When you pick a niche and have a domain, you want to move to the next step and start creating your site. Many newbies want to know whether they need a website or a blog.
Static sites are great for narrow topics like a little minisite where you’re reviewing one particular coffeemaker and you want a page on brewing tips, a page on the specs of the machine, a page on comparisons with another coffeemaker, etc.
They’re also great for service providers like freelancer ghostwriters who want a page of samples, a page of testimonials, a page of rates, etc. But for most marketers, who are leading a niche, you want a blog.
Blogs provide freshness that Google (and humans) crave. As long as you stay committed to the topic and post on it continually, it will be an evolving online entity that grows in authority over time. Don’t worry about the thought of continual content – we’ll address that later.
For now, let’s just talk about the important elements you need to remember when you have a blog platform and want to profit from it. Before you get started, set your domain up with hosting and then log into your hosting account’s cpanel.
Click on QuickInstall and then WordPress and follow the prompts to install your blog. Ideally, your blog will be located at yourdomain.com – but some of you may have future plans to put a squeeze page on yourdomain.com, so you might want your blog installed at yourdomain.com/blog – either will work.
Once you have it installed, log into your WordPress dashboard. It will always be located at yourdomain.com/wp-admin. It’s time to set it up for maximum authority and monetization!
Install An Appropriate Theme
If you’re a newbie with deep pockets and want to start out with a premium paid theme, more power to you! But it’s completely not necessary. Free themes that are built into WordPress are great starts and you can always upgrade your theme and keep everything intact at any time in the future.
What you want to watch out for is downloading free themes off the Internet randomly. These often have things you don’t want in there, like hard to find links to seedy websites. Just keep in mind that nothing is totally free – they have a reason they put that out for the masses to use.
A better way to do it is to choose a free theme from those already installed. So in your dashboard click on Appearances and then Themes. You’ll see a variety of themes if you click on Add New.
You can sort by Featured, newest, Recently Updated – or check off theme specifics you want, like colors, columns, layout, features and subject. But there are some things you want to make sure you get.
Unless your blog is a photography-based blog, you want one where text is showcased more than images on the home page. It’s good to have some images, but not just images.
You also want a theme where the header doesn’t take up the entire “above the fold” area. The above the fold area is everything you see before have you to start scrolling down the page.
You want your above the fold area to show your header, navigation bar and the first snippet of the latest blog post as well as the sidebar that has your opt in form and freebie item in sight.

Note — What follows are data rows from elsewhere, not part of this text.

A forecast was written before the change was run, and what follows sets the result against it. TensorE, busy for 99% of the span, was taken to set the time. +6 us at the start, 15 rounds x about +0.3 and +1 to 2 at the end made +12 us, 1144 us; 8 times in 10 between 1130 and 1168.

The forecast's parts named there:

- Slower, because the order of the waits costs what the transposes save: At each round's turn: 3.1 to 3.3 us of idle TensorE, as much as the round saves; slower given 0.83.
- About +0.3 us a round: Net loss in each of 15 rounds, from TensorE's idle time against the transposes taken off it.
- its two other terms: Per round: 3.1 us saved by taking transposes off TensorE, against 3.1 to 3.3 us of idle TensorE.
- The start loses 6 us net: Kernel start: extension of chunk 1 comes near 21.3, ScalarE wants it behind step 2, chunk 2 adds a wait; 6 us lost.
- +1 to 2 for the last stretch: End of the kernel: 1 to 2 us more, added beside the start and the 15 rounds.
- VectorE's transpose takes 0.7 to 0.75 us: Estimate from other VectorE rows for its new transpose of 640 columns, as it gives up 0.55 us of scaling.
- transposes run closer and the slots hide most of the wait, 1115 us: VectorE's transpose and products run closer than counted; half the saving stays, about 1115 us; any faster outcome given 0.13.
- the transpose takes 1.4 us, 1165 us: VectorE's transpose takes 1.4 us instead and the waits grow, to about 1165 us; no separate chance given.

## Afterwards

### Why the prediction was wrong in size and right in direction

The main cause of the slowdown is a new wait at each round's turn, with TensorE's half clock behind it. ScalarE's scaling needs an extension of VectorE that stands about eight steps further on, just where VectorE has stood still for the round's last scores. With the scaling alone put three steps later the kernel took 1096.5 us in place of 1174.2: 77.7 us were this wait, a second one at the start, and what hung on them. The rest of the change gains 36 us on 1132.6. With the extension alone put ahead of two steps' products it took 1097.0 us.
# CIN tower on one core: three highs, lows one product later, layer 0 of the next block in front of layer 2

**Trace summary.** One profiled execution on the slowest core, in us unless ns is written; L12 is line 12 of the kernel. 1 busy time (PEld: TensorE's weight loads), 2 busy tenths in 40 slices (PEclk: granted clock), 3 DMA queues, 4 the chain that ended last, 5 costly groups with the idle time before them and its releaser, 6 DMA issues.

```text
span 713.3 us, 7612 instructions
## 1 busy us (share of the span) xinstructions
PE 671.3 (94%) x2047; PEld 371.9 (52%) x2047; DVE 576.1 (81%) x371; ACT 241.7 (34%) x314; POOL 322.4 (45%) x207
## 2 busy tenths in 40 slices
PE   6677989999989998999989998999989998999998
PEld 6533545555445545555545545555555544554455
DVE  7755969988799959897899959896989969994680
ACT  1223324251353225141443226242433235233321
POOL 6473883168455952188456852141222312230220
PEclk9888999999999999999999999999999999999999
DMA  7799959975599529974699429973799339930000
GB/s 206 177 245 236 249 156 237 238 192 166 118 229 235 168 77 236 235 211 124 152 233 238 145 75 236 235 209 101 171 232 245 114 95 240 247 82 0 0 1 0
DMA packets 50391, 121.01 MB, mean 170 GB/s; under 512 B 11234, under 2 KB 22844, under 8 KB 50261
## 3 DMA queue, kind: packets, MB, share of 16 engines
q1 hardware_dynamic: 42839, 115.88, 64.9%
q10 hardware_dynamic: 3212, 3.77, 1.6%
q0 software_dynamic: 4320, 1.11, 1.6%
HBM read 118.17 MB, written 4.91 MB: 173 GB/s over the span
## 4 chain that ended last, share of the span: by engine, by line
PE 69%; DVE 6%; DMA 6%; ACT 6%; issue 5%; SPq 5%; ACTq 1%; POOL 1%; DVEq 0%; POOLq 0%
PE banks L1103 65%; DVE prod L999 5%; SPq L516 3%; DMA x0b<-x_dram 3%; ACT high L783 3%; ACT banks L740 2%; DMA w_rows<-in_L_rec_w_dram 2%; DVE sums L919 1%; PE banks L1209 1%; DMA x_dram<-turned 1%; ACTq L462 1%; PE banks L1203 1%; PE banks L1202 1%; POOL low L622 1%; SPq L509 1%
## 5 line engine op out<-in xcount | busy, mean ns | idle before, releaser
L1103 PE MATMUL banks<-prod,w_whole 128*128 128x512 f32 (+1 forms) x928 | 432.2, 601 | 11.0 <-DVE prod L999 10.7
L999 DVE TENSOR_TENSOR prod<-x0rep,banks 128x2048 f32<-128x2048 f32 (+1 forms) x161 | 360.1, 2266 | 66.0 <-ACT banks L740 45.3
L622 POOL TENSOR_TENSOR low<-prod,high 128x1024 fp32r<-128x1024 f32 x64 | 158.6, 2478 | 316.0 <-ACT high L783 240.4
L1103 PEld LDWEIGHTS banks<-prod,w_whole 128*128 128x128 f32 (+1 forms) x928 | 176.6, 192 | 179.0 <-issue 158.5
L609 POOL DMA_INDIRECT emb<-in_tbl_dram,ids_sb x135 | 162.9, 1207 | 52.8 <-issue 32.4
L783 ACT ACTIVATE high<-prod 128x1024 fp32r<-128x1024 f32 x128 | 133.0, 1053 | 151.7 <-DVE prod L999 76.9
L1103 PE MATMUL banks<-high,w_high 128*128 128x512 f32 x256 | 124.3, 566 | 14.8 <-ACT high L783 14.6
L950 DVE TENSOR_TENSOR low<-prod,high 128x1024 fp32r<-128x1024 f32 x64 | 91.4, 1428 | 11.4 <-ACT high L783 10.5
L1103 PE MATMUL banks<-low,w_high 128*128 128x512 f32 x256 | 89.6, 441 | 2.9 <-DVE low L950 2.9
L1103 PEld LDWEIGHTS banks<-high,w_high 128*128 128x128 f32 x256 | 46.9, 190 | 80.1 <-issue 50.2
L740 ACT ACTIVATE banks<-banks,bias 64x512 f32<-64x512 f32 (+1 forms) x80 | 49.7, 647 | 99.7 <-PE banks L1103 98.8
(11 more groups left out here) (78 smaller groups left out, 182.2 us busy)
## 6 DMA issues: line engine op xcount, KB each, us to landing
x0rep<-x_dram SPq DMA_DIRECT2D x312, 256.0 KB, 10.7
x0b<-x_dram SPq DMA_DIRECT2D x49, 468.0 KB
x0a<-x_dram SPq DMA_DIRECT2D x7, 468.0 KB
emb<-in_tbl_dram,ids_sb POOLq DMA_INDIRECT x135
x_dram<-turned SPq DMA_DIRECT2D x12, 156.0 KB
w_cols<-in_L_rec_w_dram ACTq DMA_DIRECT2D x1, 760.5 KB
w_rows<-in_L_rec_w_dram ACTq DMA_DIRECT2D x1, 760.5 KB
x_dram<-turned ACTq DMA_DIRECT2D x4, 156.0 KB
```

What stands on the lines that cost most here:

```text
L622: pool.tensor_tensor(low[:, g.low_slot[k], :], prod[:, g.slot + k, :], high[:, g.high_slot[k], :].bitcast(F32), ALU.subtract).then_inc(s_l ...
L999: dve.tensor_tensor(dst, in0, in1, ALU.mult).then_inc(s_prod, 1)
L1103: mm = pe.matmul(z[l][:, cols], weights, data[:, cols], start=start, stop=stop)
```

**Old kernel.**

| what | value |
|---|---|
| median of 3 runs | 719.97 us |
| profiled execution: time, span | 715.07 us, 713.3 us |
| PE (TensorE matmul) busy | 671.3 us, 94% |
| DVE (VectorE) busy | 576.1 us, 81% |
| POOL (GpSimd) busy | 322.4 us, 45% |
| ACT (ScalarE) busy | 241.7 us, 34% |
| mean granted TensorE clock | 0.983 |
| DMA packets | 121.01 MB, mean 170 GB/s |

So you might notice the Twenty-Eleven theme has a huge header – takes up almost he whole screen. But the Twenty-Ten is much smaller. You can also upload your own theme if you want to.
There are some newbies who plan to launch an affiliate site for Amazon so they consider going with a specific review theme. That’s okay – as long as it’s not some automated system that simply pulls content in to your site.
In order to truly succeed, you want unique content with a personal style, not scraper sites that simply grab text from elsewhere. People don’t trust that. You might get the traffic, but when a consumer is looking for a review, they can tell the difference between a personalized post and scraped content.